[Work to be completed] The data must be returned exactly. No line may be left out.
----- Supplied entries
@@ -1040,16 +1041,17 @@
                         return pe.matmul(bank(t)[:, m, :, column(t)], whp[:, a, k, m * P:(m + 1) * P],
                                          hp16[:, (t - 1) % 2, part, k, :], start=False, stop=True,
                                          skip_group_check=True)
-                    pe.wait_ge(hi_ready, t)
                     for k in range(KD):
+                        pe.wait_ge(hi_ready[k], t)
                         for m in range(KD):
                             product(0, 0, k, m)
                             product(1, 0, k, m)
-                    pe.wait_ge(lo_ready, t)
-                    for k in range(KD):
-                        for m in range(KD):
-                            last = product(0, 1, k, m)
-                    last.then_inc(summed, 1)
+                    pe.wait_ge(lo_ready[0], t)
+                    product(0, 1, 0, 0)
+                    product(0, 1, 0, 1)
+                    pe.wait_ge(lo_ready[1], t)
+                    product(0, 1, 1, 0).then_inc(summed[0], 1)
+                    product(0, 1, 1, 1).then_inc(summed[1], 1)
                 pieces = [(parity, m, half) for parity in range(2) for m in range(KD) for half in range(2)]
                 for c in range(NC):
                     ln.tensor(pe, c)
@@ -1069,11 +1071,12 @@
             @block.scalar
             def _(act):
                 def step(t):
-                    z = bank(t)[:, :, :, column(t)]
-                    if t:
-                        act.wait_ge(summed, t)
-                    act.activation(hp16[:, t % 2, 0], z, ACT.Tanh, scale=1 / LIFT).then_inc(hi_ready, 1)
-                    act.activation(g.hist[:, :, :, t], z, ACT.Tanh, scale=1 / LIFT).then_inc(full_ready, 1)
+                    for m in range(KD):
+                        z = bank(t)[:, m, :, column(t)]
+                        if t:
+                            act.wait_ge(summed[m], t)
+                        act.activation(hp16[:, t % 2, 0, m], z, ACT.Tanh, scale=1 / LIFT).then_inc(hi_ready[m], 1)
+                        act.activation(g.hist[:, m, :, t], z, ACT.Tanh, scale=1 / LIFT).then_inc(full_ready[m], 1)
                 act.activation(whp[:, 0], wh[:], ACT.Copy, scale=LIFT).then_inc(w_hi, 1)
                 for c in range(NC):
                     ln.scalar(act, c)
----------
[Result of this task]
@@ -1040,16 +1041,17 @@
                         return pe.matmul(bank(t)[:, m, :, column(t)], whp[:, a, k, m * P:(m + 1) * P],
                                          hp16[:, (t - 1) % 2, part, k, :], start=False, stop=True,
                                          skip_group_check=True)
-                    pe.wait_ge(hi_ready, t)
                     for k in range(KD):
+                        pe.wait_ge(hi_ready[k], t)
                         for m in range(KD):
                             product(0, 0, k, m)
                             product(1, 0, k, m)
-                    pe.wait_ge(lo_ready, t)
-                    for k in range(KD):
-                        for m in range(KD):
-                            last = product(0, 1, k, m)
-                    last.then_inc(summed, 1)
+                    pe.wait_ge(lo_ready[0], t)
+                    product(0, 1, 0, 0)
+                    product(0, 1, 0, 1)
+                    pe.wait_ge(lo_ready[1], t)
+                    product(0, 1, 1, 0).then_inc(summed[0], 1)
+                    product(0, 1, 1, 1).then_inc(summed[1], 1)
                 pieces = [(parity, m, half) for parity in range(2) for m in range(KD) for half in range(2)]
                 for c in range(NC):
                     ln.tensor(pe, c)
@@ -1069,11 +1071,12 @@
             @block.scalar
             def _(act):
                 def step(t):
-                    z = bank(t)[:, :, :, column(t)]
-                    if t:
-                        act.wait_ge(summed, t)
-                    act.activation(hp16[:, t % 2, 0], z, ACT.Tanh, scale=1 / LIFT).then_inc(hi_ready, 1)
-                    act.activation(g.hist[:, :, :, t], z, ACT.Tanh, scale=1 / LIFT).then_inc(full_ready, 1)
+                    for m in range(KD):
+                        z = bank(t)[:, m, :, column(t)]
+                        if t:
+                            act.wait_ge(summed[m], t)
+                        act.activation(hp16[:, t % 2, 0, m], z, ACT.Tanh, scale=1 / LIFT).then_inc(hi_ready[m], 1)
+                        act.activation(g.hist[:, m, :, t], z, ACT.Tanh, scale=1 / LIFT).then_inc(full_ready[m], 1)
                 act.activation(whp[:, 0], wh[:], ACT.Copy, scale=LIFT).then_inc(w_hi, 1)
                 for c in range(NC):
                     ln.scalar(act, c)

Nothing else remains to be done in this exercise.